Material for this task:
......

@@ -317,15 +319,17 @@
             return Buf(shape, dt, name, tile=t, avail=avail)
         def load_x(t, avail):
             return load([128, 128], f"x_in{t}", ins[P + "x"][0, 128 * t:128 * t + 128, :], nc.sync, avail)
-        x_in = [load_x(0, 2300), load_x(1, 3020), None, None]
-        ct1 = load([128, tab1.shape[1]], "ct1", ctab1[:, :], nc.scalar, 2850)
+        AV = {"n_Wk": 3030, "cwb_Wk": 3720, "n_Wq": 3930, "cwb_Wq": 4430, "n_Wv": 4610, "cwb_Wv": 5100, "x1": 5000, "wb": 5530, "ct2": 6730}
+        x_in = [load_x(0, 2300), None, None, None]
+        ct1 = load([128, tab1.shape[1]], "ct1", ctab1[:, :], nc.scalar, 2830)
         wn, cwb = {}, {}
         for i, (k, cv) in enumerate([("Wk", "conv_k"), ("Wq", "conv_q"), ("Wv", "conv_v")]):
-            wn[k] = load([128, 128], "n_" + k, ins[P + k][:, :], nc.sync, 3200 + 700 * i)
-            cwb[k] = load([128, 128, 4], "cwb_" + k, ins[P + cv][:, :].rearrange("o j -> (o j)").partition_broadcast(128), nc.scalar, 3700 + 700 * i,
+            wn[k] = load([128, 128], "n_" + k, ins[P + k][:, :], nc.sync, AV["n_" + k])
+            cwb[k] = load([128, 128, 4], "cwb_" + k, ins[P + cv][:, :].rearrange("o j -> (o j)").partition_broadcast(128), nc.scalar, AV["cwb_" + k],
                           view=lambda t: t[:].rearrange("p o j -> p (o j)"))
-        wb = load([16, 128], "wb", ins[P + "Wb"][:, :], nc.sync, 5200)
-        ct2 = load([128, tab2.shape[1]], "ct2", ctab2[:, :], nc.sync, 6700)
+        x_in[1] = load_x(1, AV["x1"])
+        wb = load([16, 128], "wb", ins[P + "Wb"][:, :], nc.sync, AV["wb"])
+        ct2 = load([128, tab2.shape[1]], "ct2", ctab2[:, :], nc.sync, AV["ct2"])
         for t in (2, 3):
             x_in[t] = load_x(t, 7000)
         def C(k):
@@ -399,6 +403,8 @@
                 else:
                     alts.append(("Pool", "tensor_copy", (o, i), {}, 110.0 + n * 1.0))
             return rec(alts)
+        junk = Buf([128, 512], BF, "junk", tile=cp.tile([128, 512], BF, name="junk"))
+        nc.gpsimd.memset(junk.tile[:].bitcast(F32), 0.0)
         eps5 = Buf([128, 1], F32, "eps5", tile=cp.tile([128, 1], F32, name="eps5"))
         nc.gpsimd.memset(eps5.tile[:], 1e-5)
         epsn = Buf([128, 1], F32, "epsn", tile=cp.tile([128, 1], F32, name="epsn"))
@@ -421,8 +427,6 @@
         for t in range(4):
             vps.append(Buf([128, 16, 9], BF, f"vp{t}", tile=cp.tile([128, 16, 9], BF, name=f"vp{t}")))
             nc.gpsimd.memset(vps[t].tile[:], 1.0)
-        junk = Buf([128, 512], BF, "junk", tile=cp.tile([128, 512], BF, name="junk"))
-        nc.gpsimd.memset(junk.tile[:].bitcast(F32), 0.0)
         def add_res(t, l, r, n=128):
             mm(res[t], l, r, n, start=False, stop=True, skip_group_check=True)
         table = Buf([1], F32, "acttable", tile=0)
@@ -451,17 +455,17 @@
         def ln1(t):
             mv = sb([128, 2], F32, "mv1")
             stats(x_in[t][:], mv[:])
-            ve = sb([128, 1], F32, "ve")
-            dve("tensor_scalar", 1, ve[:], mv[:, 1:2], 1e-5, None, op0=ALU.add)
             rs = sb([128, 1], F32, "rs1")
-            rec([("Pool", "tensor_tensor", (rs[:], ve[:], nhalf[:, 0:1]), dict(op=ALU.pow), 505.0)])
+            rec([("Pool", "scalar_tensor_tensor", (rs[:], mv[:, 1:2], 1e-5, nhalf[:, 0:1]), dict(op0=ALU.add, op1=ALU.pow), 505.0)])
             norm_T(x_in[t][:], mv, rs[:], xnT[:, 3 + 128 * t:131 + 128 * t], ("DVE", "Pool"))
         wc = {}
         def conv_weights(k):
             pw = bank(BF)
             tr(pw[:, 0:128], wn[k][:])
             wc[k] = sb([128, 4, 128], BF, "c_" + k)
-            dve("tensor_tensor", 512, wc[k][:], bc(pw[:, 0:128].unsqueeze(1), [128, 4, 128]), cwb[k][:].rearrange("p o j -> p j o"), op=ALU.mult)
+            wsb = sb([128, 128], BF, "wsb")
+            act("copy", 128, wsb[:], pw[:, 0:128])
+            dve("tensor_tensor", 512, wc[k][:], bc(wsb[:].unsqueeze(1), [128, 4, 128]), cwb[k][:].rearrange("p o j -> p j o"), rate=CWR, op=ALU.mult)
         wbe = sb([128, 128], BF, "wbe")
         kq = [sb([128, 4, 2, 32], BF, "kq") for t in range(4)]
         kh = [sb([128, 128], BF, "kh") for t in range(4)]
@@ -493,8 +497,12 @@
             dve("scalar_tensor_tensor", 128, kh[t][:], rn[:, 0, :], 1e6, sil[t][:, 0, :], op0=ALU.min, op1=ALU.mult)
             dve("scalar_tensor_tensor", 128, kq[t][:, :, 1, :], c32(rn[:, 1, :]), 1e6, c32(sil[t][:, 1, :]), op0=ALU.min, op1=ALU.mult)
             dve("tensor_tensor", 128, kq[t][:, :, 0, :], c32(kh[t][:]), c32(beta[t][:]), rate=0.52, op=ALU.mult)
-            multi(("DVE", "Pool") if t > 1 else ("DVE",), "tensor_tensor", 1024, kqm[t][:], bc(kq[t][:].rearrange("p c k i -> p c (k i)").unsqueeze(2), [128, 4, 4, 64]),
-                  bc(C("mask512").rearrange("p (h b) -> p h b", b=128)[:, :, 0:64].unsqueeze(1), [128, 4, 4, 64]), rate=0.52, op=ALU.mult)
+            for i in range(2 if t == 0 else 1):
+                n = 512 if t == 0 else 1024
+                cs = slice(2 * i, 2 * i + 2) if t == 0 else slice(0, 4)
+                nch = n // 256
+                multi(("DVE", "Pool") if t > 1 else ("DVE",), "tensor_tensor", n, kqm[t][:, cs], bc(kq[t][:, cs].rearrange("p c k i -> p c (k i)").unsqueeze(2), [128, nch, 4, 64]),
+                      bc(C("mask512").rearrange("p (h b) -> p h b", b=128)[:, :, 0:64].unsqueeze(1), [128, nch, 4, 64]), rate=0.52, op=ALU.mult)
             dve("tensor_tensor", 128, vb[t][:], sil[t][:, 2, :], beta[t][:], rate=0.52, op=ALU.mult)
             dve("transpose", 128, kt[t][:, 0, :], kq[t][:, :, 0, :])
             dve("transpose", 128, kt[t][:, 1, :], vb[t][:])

......

Task item: What lines in the material include the string "memset"? Pull each one out.

Exercise output:
+        nc.gpsimd.memset(junk.tile[:].bitcast(F32), 0.0)
         nc.gpsimd.memset(eps5.tile[:], 1e-5)
             nc.gpsimd.memset(vps[t].tile[:], 1.0)
-        nc.gpsimd.memset(junk.tile[:].bitcast(F32), 0.0)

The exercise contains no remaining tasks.